Friday, July 1, 2011
YA Friday -- The Summer I Learned to Fly
The Summer I Learned to Fly by Dana Reinhardt (Wendy Lamb Books/Random House, July 12, 2011, for ages 12 and up, but I think a mature 10- or 11-year-old could handle it).
Source: advanced reading copy from publisher.
Synopsis (from the publisher): Drew's a bit of a loner. She has a pet rat, her dead dad's Book of Lists, an encyclopedic knowledge of cheese from working at her mom's cheese shop, and a crush on Nick, the surf bum who works behind the counter. It's the summer before eighth grade and Drew's days seem like business as usual, until one night after closing time, when she meets a strange boy in the alley named Emmett Crane.
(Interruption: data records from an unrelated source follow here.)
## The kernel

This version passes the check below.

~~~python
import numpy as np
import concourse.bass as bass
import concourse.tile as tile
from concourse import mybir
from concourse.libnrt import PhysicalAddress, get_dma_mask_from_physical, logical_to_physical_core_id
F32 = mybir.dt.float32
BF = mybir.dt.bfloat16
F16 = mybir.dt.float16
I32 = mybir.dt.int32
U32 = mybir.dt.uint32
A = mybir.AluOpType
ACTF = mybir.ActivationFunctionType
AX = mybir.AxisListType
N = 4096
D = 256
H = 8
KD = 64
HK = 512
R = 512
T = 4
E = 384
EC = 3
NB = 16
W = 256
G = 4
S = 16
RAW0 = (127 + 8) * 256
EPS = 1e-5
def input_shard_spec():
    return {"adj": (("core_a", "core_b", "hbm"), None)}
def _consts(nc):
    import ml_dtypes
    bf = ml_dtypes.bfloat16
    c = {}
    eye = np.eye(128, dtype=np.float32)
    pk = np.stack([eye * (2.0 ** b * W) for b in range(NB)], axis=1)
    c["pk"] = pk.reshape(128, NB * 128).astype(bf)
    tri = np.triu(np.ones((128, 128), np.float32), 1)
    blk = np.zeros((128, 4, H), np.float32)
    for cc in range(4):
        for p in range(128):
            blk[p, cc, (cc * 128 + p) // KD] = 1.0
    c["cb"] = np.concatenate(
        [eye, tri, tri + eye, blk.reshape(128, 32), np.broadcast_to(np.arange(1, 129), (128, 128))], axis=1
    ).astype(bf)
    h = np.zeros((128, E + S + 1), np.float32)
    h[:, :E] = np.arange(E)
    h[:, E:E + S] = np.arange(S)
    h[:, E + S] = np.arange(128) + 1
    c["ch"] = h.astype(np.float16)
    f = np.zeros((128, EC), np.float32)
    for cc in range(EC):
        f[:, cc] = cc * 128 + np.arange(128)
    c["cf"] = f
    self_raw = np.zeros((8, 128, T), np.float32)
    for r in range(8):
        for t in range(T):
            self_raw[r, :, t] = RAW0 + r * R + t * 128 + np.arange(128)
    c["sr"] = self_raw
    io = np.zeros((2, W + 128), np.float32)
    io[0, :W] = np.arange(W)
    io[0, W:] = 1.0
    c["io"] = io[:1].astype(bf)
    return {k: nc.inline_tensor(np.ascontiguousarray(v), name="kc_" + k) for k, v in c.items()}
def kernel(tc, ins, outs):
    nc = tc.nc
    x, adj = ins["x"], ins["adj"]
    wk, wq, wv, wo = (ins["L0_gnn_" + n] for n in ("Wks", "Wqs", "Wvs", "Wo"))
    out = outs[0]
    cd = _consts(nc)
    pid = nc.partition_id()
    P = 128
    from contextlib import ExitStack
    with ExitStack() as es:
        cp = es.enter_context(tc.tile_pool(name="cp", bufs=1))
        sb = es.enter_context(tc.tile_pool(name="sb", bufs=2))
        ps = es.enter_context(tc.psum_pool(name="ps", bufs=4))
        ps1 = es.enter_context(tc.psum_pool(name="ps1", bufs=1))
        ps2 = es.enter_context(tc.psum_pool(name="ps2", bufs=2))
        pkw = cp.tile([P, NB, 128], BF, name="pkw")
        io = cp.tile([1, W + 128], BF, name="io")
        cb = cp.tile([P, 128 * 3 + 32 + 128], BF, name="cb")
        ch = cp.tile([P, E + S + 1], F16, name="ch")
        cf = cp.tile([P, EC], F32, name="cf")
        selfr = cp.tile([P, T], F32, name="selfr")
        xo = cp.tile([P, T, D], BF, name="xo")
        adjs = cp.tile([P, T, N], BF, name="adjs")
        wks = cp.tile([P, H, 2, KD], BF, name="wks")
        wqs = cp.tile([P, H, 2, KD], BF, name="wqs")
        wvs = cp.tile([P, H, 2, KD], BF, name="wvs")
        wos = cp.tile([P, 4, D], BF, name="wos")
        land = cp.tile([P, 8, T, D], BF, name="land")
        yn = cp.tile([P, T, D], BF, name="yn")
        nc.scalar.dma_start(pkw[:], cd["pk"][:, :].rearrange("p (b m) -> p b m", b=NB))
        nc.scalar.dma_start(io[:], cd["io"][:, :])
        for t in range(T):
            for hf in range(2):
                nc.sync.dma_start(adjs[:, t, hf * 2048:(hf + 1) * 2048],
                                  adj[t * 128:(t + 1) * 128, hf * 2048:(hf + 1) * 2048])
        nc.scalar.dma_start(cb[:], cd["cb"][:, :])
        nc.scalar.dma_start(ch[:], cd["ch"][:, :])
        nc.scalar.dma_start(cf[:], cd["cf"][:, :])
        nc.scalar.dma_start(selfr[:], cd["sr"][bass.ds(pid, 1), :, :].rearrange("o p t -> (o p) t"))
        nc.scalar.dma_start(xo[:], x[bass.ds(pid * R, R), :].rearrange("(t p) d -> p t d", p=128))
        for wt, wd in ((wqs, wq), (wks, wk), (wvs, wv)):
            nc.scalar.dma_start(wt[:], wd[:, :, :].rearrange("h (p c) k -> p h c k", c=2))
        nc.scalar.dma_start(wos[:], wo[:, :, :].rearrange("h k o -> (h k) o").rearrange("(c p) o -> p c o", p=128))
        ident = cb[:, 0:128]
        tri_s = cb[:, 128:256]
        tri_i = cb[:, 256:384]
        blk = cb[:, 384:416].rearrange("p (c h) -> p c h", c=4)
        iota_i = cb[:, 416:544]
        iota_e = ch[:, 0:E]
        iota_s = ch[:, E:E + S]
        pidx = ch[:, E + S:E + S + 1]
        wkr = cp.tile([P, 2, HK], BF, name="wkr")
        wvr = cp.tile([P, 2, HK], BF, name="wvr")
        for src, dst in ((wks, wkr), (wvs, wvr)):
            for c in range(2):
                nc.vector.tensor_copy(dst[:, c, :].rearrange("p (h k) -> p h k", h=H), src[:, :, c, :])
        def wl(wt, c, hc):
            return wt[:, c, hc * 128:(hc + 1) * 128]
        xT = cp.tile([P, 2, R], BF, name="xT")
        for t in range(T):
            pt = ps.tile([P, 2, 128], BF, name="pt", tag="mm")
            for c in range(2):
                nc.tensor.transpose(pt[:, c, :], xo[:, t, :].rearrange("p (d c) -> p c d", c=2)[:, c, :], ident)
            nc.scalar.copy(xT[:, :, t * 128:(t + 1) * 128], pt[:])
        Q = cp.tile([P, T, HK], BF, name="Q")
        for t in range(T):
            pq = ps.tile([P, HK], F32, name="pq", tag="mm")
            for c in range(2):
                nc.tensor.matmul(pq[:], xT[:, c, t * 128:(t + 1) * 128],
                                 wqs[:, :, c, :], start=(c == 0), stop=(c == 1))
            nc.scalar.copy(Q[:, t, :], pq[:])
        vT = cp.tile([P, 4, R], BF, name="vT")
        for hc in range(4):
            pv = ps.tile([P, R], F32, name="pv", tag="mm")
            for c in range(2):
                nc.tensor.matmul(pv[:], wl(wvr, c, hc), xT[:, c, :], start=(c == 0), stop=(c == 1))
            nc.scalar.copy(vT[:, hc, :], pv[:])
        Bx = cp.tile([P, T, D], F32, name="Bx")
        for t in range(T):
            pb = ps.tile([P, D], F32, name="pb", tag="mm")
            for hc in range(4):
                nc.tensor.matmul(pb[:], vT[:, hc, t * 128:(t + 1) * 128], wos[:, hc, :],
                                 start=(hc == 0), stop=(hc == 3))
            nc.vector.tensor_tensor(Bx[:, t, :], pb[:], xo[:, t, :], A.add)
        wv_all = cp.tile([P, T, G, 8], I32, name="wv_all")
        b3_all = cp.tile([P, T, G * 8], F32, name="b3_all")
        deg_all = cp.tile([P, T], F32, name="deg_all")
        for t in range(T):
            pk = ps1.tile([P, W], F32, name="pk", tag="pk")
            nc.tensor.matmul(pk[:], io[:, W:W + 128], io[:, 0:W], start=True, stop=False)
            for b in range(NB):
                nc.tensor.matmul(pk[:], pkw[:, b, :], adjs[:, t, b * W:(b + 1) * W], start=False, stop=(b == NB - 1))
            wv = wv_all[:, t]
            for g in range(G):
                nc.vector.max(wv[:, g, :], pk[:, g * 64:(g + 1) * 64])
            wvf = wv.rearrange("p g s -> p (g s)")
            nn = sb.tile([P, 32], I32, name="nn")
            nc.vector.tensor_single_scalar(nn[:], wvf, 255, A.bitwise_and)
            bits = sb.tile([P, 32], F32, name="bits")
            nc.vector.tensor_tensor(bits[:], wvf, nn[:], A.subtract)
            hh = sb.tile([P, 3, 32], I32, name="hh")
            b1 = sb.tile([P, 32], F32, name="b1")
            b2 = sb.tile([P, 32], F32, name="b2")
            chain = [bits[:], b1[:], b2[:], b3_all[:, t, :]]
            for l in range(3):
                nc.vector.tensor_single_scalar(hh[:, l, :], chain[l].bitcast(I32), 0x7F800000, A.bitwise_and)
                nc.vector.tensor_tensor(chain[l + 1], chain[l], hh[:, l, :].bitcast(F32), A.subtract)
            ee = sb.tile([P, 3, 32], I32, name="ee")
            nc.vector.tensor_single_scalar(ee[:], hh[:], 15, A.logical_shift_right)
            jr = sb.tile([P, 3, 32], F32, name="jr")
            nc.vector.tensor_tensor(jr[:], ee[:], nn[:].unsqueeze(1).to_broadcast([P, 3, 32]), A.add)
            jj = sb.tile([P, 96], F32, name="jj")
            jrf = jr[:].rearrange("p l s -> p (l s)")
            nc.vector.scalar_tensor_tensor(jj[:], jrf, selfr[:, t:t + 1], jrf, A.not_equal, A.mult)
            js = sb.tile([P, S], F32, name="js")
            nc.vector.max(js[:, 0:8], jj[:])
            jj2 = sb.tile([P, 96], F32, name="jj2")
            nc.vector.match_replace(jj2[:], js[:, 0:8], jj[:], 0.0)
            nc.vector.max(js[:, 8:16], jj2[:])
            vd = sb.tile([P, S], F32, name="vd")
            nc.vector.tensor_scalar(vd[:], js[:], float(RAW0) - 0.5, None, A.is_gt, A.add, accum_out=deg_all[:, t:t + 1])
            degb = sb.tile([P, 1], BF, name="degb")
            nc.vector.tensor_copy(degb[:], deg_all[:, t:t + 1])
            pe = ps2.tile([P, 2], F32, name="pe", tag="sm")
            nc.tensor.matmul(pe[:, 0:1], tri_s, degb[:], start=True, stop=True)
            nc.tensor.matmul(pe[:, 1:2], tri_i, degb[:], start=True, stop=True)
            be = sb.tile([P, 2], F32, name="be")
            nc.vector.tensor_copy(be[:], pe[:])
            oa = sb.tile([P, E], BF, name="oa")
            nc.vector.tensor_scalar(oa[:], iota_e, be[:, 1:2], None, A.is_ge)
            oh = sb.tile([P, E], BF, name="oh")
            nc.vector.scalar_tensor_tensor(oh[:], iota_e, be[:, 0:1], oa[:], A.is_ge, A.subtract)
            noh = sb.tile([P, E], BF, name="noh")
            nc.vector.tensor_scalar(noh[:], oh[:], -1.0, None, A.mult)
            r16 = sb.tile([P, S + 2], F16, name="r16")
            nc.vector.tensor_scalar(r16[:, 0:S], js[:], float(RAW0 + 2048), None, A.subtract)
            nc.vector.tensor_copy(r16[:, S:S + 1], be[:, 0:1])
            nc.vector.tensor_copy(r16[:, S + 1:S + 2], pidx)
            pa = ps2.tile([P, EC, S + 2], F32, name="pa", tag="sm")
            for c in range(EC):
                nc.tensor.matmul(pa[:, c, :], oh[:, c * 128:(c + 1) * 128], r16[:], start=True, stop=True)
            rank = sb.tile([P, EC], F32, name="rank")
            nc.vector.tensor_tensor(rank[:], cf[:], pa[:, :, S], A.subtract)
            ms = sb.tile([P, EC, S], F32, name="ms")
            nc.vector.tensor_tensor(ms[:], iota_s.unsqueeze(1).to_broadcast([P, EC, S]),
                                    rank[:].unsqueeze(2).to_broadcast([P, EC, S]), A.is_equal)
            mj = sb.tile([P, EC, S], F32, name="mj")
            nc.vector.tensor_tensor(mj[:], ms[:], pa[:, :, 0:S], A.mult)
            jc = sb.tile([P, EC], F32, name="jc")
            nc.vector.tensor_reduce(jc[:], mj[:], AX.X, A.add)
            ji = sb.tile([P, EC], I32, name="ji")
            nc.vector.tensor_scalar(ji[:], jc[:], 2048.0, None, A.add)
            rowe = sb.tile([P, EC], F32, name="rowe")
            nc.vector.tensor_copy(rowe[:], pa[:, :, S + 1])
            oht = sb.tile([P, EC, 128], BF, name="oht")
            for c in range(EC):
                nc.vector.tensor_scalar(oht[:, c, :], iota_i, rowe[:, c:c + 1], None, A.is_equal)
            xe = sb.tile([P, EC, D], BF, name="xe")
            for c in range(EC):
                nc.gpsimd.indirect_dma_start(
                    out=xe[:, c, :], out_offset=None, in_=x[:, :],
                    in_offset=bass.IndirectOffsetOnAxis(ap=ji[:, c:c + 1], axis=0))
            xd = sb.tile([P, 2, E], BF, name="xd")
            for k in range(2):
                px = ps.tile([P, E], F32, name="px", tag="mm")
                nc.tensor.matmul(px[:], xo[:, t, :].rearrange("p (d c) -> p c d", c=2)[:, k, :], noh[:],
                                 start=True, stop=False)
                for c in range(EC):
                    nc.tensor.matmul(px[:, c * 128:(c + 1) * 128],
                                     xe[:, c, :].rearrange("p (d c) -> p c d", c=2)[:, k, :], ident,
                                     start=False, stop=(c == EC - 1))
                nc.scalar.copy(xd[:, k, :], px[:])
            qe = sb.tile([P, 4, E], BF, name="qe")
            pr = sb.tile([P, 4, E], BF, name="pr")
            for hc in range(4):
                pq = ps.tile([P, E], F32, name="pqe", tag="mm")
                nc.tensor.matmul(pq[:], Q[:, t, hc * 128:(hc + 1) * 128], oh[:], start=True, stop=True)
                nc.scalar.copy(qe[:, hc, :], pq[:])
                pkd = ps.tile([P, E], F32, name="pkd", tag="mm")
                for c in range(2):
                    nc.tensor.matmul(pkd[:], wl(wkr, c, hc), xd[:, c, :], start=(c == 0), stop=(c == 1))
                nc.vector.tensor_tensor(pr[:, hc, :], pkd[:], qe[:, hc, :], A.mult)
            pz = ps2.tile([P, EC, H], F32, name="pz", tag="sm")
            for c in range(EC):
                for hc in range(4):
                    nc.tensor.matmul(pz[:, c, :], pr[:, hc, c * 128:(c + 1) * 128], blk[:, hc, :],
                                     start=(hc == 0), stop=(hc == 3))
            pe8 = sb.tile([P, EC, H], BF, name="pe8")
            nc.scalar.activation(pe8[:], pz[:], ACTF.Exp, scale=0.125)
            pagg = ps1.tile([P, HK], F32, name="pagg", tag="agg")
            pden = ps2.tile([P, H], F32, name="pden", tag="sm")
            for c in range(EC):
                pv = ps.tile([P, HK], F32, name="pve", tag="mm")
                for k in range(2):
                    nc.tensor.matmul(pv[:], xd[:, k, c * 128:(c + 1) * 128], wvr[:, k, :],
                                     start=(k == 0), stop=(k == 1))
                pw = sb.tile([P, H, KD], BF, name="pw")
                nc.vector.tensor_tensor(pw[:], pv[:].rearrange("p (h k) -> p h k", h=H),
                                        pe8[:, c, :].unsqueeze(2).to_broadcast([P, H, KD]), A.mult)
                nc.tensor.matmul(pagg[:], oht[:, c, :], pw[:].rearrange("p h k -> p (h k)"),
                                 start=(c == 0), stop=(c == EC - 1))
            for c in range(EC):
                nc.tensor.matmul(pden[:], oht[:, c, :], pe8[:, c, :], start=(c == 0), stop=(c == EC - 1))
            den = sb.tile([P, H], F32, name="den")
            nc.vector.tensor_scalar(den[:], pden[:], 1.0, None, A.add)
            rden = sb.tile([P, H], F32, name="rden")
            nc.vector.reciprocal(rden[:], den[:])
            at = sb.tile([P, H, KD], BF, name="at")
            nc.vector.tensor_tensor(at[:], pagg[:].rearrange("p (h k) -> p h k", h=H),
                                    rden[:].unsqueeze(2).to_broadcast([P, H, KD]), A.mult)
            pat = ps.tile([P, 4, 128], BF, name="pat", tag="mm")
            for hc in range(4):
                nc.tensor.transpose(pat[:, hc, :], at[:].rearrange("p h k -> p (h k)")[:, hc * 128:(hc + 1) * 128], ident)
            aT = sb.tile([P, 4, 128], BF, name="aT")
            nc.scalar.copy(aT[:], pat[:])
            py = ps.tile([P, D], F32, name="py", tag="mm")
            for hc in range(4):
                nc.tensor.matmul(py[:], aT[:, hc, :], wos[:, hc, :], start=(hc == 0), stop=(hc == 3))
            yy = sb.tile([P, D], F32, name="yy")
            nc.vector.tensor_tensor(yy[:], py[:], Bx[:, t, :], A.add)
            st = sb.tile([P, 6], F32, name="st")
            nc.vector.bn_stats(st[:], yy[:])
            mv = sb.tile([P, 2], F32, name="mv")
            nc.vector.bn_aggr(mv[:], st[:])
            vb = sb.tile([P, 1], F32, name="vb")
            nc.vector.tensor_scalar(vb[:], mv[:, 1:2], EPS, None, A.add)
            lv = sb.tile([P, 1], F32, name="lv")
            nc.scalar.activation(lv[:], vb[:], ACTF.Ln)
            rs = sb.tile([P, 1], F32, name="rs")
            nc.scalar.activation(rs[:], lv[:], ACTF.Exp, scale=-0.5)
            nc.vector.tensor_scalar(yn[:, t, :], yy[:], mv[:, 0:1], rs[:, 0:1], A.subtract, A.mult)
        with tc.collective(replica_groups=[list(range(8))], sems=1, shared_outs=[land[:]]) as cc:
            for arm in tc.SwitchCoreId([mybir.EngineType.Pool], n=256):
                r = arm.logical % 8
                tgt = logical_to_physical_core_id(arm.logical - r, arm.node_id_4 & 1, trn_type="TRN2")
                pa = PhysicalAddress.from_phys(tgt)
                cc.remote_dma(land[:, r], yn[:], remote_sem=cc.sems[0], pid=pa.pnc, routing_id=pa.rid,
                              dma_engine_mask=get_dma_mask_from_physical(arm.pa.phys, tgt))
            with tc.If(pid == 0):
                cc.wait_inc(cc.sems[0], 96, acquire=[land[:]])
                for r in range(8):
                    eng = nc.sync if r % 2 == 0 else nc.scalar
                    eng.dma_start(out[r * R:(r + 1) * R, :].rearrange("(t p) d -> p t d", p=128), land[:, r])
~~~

Who he is, why he's there, where the cut on his cheek came from, and his bottomless knowledge of rats are all mysteries Drew will untangle as they are drawn closer together, and Drew enters into the first true friendship, and adventure, of her life.
Why I loved it: If you've been reading this blog for a while, you know that I love quiet books. (If not, see this post about another one.) Dana Reinhardt (How to Build a House, The Things a Brother Knows) is a master of the quiet, thought-provoking book. Don't get me wrong. Plenty of things happen to Drew, the 13-year-old protagonist of this novel, and to the people she loves. There's an accident. There's a long trip in the middle of the night. There's even a leap off a cliff into water. But if you're looking for an action-packed story with sword-fighting and superheroes a la Lightning Thief, you'll have to look elsewhere. The Summer I Learned to Fly makes you think.
It's also a lovely summer read because it's all about summer. Drew rides her bike, goes to the beach, helps at her mother's gourmet cheese shop, and admires Nick, the 18-year-old surfer. What draws her to Emmett, who is her own age, is, at first, the mystery of who he is and why he's in the alley. Later, it's the origami cranes he gives her. And later still, it's the quest he's saving up for, a quest to heal someone close to him. Emmett becomes her first real friend and helps her take that leap toward independence, toward learning who she really is. This is a book about friendship, but it's also a beautiful study of adolescence.
What summer books can you recommend?